Llegó la hora de aprender a convivir con los apagones (y de paso, planificarlos)
En esa estamos cuando el hombre del banquito, que resulta ser uno de los primeros de la cola, un vecino de los habituales en el dominó de la esquina, viene hasta donde estamos nosotros y otro grupo de personas, y nos dice que ya hoy no van a vender el pollo. “Le avisaron a gente de la tienda que el camión debe venir ya por la tarde, o mañana temprano, porque como aquí estamos ahora en apagón les dieron prioridad a otras tiendas —informa diligente—. Entonces, aunque venga hoy, nada más contarían lo que llegue y lo guardarían para empezar a venderlo mañana, así que podemos irnos ahora para la casa sin problema y almorzar tranquilos.” “¿Y la cola entonces?”, inquiero preocupado. “La cola sigue igual —me contesta—, con eso no puede haber invento.

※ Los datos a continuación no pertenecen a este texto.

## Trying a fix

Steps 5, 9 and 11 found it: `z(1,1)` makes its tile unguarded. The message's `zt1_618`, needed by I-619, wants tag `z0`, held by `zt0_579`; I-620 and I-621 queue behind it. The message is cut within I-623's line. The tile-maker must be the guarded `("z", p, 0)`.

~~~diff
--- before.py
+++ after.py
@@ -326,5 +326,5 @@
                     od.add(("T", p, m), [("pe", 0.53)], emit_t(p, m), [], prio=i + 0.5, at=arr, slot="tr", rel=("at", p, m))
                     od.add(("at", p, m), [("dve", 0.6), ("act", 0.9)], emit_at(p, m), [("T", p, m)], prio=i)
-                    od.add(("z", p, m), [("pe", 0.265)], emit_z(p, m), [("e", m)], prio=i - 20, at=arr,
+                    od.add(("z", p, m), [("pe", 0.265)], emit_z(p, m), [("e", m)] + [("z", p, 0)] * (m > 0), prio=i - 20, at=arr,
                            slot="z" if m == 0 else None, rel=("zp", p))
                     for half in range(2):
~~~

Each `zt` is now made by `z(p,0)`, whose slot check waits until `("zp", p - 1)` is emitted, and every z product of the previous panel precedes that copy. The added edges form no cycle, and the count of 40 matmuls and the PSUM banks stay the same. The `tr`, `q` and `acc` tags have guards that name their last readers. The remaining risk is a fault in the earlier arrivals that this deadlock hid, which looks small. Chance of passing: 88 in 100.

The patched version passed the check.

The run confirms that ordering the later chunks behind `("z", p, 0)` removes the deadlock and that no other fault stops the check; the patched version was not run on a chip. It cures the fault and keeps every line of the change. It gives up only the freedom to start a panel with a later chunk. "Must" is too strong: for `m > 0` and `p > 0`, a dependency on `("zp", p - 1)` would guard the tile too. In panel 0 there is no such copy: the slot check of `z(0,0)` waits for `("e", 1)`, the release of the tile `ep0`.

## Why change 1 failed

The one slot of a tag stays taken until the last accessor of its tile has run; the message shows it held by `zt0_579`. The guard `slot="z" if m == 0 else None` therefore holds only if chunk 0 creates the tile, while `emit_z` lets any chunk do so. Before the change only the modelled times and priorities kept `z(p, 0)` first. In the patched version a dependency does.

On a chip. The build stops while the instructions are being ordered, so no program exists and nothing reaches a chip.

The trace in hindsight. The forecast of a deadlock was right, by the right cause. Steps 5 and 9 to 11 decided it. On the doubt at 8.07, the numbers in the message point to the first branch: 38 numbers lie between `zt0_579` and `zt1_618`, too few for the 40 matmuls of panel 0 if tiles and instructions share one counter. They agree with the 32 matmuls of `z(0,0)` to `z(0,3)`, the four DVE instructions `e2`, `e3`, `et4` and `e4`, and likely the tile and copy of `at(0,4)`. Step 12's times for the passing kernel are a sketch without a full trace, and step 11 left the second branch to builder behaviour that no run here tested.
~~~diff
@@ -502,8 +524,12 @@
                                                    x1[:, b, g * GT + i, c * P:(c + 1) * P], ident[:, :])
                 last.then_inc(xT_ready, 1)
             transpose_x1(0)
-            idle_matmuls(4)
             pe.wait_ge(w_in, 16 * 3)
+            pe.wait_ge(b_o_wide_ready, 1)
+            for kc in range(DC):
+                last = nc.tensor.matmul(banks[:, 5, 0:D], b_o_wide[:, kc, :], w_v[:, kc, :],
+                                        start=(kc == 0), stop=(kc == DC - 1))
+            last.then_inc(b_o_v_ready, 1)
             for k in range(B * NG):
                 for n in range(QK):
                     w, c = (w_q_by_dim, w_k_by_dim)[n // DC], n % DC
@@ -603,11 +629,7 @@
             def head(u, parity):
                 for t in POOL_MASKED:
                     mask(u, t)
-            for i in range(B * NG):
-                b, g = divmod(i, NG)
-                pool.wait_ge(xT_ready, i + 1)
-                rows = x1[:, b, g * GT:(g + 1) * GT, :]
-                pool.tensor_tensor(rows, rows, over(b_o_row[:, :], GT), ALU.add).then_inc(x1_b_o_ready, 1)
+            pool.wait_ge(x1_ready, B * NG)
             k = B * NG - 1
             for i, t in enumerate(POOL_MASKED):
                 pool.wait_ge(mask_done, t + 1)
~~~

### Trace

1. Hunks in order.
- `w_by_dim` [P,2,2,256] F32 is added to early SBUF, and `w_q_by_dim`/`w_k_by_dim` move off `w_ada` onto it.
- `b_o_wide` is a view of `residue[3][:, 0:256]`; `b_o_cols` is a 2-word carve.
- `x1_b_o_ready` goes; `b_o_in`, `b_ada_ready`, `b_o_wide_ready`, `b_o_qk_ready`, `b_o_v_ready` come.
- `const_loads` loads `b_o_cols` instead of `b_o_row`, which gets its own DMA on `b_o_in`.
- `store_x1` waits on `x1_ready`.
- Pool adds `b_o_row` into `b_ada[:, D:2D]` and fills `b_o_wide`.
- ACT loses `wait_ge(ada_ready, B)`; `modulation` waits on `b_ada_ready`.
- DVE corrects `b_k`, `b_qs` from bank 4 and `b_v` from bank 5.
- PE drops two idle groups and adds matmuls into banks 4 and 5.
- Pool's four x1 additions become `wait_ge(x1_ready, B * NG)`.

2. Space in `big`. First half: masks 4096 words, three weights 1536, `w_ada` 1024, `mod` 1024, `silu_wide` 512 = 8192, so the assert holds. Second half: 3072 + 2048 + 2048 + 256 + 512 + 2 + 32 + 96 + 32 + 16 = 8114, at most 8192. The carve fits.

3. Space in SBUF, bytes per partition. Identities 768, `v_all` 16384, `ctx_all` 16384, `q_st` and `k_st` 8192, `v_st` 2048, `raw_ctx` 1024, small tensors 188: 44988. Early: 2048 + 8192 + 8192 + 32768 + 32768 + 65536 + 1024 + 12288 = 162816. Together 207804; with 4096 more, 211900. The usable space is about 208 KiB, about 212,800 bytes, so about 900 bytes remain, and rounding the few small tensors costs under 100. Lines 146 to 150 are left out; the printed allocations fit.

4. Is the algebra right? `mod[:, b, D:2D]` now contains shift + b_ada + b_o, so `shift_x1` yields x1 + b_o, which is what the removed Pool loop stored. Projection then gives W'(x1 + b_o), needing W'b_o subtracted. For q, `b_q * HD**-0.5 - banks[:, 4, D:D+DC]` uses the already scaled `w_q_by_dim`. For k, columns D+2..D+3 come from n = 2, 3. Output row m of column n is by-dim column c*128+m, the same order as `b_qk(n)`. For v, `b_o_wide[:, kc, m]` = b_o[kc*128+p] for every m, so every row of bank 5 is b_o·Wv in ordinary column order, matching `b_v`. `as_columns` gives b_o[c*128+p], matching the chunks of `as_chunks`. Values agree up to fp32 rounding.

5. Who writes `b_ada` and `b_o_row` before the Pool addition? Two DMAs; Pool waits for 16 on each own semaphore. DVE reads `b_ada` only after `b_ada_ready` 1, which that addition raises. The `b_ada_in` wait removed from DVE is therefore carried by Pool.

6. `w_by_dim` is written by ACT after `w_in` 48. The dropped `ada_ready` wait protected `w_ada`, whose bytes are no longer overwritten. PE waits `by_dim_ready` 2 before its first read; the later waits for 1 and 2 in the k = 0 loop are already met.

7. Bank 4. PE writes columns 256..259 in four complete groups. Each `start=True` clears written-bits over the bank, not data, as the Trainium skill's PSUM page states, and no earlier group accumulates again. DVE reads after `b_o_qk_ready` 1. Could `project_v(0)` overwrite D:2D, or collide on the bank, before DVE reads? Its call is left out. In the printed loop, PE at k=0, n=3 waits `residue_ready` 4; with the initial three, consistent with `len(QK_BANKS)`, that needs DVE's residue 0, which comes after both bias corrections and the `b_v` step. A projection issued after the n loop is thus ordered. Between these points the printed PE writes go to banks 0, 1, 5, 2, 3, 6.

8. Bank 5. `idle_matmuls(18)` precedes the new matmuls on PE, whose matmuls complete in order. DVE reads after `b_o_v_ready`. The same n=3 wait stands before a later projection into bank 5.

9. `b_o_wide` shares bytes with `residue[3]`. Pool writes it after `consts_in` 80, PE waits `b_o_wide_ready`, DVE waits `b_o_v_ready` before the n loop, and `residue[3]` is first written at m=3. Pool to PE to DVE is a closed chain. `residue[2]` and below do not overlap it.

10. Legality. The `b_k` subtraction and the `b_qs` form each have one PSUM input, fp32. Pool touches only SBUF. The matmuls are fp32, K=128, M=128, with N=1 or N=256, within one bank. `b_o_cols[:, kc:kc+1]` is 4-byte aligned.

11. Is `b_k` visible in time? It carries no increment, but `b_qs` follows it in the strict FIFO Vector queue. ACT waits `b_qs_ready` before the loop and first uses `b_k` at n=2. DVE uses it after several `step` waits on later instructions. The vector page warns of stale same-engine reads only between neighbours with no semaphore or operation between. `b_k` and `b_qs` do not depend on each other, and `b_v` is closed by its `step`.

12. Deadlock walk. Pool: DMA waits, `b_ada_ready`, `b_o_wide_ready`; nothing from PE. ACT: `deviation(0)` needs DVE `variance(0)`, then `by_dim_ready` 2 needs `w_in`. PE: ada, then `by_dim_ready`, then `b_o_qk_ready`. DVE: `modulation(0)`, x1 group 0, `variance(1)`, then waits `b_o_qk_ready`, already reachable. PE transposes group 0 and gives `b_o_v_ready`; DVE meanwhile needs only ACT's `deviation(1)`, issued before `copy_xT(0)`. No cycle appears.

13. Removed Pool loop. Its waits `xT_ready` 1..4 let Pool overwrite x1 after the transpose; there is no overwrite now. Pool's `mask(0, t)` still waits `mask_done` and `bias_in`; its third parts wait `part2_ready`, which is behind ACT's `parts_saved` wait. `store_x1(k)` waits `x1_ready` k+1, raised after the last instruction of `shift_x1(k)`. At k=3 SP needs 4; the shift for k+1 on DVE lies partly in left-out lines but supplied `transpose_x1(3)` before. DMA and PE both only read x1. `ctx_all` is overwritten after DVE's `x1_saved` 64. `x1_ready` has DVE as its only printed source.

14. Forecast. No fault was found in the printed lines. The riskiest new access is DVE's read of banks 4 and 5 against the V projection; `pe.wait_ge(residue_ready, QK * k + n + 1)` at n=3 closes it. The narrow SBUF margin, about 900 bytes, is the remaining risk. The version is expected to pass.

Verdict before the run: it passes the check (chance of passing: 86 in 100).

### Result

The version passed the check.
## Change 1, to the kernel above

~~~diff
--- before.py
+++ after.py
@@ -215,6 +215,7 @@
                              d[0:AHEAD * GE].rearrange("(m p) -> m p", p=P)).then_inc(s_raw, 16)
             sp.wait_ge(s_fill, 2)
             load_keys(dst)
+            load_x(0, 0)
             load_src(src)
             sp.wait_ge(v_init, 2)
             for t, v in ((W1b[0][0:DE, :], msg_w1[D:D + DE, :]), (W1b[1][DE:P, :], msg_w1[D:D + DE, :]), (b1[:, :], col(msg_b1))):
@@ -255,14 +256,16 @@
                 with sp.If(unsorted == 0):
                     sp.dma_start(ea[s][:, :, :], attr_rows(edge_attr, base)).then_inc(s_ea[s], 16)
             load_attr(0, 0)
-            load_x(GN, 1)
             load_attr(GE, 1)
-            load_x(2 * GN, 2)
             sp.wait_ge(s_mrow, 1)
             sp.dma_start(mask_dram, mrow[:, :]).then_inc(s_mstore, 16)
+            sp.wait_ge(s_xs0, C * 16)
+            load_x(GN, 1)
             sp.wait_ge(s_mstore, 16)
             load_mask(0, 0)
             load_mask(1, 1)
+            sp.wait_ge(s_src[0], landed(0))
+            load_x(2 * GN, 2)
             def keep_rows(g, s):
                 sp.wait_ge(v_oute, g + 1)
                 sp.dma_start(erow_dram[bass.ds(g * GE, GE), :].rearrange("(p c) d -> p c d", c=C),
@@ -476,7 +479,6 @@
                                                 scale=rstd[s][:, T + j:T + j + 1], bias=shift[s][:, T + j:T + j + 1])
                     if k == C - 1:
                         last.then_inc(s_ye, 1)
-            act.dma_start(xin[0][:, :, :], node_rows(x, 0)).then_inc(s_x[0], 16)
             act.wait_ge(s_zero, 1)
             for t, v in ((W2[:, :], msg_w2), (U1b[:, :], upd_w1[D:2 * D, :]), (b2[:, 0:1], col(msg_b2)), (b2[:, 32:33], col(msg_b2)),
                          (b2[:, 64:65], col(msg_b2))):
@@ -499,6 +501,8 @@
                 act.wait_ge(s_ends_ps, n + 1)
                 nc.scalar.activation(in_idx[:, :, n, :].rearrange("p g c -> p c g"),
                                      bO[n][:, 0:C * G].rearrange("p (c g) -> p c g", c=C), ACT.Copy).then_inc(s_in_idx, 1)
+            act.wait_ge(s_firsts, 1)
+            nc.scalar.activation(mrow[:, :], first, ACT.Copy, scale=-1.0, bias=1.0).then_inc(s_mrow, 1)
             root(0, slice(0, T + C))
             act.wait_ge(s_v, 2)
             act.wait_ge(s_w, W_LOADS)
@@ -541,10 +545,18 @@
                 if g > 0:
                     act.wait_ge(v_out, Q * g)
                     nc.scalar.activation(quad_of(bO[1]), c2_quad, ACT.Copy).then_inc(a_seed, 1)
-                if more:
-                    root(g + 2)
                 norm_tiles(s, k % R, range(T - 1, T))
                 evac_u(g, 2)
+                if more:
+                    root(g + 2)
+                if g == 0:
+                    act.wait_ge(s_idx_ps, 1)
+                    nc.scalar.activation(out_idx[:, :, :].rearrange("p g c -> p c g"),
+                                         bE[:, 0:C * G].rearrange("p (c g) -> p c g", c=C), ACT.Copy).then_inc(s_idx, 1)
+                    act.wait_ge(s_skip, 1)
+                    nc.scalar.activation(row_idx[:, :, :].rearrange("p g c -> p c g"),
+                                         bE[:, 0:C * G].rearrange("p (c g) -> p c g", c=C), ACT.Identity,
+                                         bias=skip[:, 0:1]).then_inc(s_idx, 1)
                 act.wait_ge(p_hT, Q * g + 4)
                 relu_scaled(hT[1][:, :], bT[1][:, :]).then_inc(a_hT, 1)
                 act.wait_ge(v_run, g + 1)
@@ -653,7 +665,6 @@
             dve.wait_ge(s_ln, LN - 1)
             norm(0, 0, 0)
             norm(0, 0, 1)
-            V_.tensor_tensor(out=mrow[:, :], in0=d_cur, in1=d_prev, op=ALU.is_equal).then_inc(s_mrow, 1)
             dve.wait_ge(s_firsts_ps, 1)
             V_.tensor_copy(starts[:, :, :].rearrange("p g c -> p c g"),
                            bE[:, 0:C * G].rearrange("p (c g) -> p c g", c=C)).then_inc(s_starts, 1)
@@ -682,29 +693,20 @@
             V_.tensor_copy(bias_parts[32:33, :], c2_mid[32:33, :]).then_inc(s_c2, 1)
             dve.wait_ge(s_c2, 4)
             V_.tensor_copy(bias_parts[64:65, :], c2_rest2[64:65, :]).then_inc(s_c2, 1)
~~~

Más tarde volvemos a vigilar la cosa, no vaya a ser que el camión se aparezca de momento y en la tienda cambien de idea, así que no te marees.”
El hombre se marcha a decirle a otros vecinos, y Lázaro me lanza una mirada piadosa. “Cuando te toca, te toca —me consuela—. Vamos para la casa y le digo a Maritza que haga otro poquito de café”. Le respondo que no hace falta, que casi de seguro ya mi esposa tiene listo el almuerzo, que puedo pasar más tarde, de regreso a vigilar la cola. Pero él insiste. “Si hubiera corriente hacía un batido con unas guayabitas que compré ayer en el mercado, que no están malas, y una leche en polvo que compré ‘por la izquierda’, pero ese vas a tener que ir a tomártelo por la tarde, después del ‘solidario’. Así que no dejes de pasar, que hoy dan fútbol por la televisión y quiero verlo tomando batido, aunque no dé tiempo a que se ponga muy frío”.